Nous pensons que la compétition va se jouer ville par ville. Nous avons remarqué qu’il y a un avantage à être le premier à s’installer. Il faut donc aller vite, même si ce n’est pas le seul facteur à considérer. En ce sens, la concurrence est saine : elle nous pousse à améliorer sans cesse notre produit et à optimiser nos KPIs (key performance indicators).

Vous avez levé l’année dernière 16 millions d’euros. Comment allez-vous les employer ?

Ces fonds nous ont déjà servi à nous développer en France, en Espagne et au Royaume-Uni. Nous avons fait grandir très fortement l’équipe, qui est passée de 7 personnes au moment du lancement à Paris à 170 aujourd’hui. Cette année encore, nous allons consacrer la majorité de nos coûts au recrutement.

Il s’agit de constituer les meilleures équipes pour partir à la conquête de nouveaux marchés. Car nous pensons continuer à répliquer dans des petites villes en Belgique, en France, mais aussi en Espagne. Nous travaillons par ailleurs à l’amélioration de tous nos produits : le site Web, les applications iPhone et Android pour les clients, les coursiers et les restaurateurs…

Comment comptez-vous diminuer les temps de livraison ?

Pour nous, il est primordial de pouvoir annoncer des temps de livraison exacts, auxquels nous nous tenons, un peu comme lorsque vous consultez votre application Uber. Pour diminuer ces délais, il nous faut disposer d’un nombre suffisant de coursiers et d’un maximum de restaurants afin d’être suffisamment proches de nos clients. Aujourd’hui, le problème majeur auquel nous sommes confrontés tient au temps de préparation des commandes.

Il y a souvent des retards parce que les restaurateurs se retrouvent débordés. Nous devons travailler en amont avec eux afin d’augmenter davantage leur flexibilité. Du côté des coursiers, les distances parcourues le sont rapidement car nous livrons dans un rayon limité. Mais nous essayons de perfectionner nos algorithmes de dispatching, qui prennent en compte la position et la vitesse des coursiers en temps réel, la course qu’ils ont effectuée avant, celle qu’ils vont faire ensuite, pour assigner au fur et à mesure les courses de manière automatique.

Quel regard portez-vous sur l’entrepreneuriat bruxellois et la place accordée aux femmes dans ce secteur ?

Bruxelles n’aurait probablement pas été notre premier choix si nous n’en avions pas été originaires.

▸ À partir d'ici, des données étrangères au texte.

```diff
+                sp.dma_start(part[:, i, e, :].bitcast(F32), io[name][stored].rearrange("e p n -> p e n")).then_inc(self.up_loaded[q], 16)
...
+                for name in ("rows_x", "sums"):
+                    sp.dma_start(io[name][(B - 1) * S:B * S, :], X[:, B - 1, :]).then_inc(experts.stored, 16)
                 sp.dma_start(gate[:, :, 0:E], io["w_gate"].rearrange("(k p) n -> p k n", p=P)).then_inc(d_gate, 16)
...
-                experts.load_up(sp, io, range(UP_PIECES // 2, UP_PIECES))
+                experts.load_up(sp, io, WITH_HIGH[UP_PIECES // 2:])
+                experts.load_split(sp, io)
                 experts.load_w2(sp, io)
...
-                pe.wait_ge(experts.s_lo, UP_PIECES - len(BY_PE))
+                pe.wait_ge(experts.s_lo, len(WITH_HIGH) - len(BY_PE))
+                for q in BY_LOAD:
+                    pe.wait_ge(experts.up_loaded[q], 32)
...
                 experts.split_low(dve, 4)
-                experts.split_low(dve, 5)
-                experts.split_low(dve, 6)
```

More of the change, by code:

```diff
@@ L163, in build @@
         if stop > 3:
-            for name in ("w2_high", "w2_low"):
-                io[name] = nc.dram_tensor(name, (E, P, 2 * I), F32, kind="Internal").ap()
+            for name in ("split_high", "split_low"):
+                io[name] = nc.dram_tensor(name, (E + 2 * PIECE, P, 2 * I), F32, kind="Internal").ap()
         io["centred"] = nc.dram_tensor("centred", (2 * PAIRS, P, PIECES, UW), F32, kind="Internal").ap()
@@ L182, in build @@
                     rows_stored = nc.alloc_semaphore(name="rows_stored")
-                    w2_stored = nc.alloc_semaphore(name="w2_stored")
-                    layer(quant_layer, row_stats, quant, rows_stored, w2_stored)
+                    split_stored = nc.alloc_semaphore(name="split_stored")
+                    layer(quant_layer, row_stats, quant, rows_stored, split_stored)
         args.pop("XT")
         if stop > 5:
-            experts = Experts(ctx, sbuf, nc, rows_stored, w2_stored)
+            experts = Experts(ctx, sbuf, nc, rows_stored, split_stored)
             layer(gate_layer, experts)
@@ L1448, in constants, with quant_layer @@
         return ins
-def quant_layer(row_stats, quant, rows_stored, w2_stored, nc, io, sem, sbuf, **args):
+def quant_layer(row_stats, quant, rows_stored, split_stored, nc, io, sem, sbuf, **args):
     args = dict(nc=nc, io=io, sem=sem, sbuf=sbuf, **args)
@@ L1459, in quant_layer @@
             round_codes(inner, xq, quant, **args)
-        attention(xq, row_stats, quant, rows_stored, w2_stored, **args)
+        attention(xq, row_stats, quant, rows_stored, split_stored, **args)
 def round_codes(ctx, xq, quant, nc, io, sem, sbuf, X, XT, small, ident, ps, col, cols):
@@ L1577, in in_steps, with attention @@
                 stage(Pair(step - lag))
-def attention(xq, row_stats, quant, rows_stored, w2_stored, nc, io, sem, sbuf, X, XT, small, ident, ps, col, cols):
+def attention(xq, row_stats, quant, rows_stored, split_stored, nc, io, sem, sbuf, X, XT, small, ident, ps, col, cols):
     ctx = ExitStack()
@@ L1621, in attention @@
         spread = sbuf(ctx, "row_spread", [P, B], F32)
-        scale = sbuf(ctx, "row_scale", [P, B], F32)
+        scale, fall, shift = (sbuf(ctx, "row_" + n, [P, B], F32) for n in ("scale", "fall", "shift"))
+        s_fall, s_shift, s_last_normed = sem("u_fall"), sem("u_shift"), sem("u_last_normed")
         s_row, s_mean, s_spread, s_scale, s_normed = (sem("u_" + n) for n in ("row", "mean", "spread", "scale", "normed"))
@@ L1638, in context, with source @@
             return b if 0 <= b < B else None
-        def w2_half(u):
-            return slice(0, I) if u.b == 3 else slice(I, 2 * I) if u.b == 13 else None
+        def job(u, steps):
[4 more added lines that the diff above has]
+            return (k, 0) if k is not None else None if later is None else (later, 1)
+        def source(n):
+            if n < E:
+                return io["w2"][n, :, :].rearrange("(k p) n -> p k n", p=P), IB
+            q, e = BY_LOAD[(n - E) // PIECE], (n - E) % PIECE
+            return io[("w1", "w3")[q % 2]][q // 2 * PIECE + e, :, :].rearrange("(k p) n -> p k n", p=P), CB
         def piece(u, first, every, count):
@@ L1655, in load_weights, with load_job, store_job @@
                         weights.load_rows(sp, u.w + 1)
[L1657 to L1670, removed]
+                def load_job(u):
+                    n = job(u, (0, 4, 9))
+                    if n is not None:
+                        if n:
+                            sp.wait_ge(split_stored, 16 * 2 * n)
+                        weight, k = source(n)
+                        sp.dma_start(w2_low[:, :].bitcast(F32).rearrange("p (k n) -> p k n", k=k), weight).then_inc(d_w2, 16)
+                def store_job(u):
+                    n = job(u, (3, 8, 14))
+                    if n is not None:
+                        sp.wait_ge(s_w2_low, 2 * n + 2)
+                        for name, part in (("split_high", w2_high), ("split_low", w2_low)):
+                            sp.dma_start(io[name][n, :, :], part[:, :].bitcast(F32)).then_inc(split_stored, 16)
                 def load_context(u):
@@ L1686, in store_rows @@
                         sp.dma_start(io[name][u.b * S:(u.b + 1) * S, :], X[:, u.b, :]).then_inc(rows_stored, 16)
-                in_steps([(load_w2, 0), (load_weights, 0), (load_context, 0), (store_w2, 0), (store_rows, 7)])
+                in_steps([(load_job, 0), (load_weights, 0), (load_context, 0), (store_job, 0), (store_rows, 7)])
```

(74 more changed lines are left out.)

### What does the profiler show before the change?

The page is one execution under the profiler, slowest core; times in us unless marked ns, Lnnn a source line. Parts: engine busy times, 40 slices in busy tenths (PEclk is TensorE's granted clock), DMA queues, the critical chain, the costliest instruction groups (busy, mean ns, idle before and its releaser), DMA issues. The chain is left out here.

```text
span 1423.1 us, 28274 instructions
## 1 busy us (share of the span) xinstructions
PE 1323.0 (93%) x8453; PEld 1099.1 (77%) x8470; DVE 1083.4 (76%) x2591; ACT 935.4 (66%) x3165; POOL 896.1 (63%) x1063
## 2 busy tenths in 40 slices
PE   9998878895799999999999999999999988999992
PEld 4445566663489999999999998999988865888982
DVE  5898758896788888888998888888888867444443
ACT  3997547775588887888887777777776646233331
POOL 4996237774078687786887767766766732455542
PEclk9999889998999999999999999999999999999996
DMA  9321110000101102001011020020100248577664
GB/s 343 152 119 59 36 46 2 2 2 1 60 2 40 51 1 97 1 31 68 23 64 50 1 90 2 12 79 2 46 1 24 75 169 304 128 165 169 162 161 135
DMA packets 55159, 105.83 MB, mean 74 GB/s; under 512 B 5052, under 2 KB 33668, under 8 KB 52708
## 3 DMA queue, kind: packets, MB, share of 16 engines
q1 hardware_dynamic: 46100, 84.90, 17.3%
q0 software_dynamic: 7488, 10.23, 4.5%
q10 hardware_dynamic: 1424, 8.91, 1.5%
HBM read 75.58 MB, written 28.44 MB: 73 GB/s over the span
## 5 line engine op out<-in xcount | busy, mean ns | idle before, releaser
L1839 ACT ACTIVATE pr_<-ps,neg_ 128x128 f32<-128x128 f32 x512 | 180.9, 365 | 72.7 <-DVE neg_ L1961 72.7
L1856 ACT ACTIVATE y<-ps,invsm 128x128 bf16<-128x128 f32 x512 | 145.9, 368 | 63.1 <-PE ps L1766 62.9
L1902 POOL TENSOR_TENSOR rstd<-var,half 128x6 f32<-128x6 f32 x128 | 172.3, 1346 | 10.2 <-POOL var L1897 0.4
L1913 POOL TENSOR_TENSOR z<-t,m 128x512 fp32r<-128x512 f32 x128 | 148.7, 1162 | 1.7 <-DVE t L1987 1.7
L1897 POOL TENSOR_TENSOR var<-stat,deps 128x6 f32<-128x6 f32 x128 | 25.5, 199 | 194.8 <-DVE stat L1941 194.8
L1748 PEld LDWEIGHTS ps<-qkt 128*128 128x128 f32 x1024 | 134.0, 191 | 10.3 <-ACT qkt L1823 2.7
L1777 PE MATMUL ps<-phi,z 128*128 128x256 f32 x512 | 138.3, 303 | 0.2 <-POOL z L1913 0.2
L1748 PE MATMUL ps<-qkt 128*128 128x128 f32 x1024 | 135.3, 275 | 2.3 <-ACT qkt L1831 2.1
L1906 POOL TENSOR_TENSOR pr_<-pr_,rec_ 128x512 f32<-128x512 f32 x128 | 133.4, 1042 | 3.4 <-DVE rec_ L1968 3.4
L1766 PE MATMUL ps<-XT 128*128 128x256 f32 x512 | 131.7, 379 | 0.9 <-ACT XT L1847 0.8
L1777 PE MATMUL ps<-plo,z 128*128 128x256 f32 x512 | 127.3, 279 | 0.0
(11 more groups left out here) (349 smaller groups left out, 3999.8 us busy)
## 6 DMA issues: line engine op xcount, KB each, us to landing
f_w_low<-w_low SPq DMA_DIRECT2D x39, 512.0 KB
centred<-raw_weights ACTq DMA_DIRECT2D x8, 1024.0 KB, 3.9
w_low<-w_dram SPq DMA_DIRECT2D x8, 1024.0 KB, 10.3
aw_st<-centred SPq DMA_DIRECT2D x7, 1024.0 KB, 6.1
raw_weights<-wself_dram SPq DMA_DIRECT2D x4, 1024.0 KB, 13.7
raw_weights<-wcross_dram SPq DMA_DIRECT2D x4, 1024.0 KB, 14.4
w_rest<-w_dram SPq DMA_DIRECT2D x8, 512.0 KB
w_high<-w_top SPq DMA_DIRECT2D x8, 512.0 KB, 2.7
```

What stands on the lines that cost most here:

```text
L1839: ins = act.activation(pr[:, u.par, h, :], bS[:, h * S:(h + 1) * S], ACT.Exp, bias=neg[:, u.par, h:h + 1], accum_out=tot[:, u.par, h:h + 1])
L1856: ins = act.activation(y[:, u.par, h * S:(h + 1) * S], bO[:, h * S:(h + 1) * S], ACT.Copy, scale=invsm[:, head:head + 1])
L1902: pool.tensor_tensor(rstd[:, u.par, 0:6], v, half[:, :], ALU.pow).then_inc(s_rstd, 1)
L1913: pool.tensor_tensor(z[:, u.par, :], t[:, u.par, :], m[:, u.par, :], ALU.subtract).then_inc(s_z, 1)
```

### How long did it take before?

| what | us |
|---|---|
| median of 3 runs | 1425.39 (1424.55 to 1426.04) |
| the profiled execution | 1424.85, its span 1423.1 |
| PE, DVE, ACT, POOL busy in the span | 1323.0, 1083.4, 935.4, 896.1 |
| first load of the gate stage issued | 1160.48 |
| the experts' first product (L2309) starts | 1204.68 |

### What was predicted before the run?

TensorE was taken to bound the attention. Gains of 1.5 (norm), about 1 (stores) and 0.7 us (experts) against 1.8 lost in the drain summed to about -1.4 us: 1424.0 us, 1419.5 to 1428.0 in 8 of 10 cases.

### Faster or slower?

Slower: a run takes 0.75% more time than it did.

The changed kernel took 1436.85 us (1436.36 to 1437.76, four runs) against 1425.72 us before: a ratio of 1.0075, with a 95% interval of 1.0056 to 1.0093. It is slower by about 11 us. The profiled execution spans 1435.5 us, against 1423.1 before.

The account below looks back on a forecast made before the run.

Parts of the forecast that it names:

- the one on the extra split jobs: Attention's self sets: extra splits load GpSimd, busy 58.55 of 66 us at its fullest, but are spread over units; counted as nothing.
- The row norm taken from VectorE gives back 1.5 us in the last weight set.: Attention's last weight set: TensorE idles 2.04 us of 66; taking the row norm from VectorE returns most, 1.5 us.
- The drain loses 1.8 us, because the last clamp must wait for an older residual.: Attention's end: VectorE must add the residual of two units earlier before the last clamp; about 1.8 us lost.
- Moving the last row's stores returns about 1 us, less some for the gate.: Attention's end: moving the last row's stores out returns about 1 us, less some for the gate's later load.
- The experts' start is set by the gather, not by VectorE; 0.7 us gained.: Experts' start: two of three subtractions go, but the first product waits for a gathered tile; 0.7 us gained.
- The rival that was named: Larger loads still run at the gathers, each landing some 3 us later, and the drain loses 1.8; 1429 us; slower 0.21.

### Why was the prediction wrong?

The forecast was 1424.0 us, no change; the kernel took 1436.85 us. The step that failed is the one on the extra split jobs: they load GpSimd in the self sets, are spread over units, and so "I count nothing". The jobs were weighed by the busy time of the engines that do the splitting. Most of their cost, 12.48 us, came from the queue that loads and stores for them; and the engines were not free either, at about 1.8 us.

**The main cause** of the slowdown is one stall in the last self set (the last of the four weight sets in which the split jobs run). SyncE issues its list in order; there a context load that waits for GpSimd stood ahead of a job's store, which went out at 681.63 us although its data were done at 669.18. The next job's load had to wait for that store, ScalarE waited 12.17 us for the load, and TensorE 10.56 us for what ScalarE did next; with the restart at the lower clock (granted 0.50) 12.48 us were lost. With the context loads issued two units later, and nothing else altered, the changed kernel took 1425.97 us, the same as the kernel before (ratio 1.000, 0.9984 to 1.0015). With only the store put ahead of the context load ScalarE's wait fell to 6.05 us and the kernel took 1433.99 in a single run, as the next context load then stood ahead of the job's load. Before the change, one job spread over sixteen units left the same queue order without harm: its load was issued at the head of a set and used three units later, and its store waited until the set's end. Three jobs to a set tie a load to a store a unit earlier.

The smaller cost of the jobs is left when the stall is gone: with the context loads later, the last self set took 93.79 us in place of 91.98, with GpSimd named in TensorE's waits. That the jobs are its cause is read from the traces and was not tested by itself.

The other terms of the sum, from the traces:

Il y a des initiatives de la région et du gouvernement, mais cela reste limité. On dénombre peu de start-up à Bruxelles – du moins qui percent. Concernant les femmes, beaucoup lancent leur propre commerce. Un peu comme à Paris, nous voyons de plus en plus de chouettes petites adresses ouvertes par des copines. Dans l’univers des start-up en revanche, elles sont moins représentées. Néanmoins chez Take Eat Easy, nous sommes autant de femmes que d’hommes.

Est-il difficile de travailler en famille ?

Pas plus qu’entre amis parce qu’à partir du moment où on est très proches, on se permet beaucoup de choses. Nous avons tous remarqué que recruter nous a aidés à mieux fonctionner en tant qu’entreprise. S’associer avec ses amis d’enfance présente par ailleurs des avantages : on gagne du temps lorsqu’il s’agit de prendre des décisions importantes, et il y a la confiance. Nous savons que nous partageons la même vision et tendons vers un même but, plus que si nous nous étions rencontrés en cours de route.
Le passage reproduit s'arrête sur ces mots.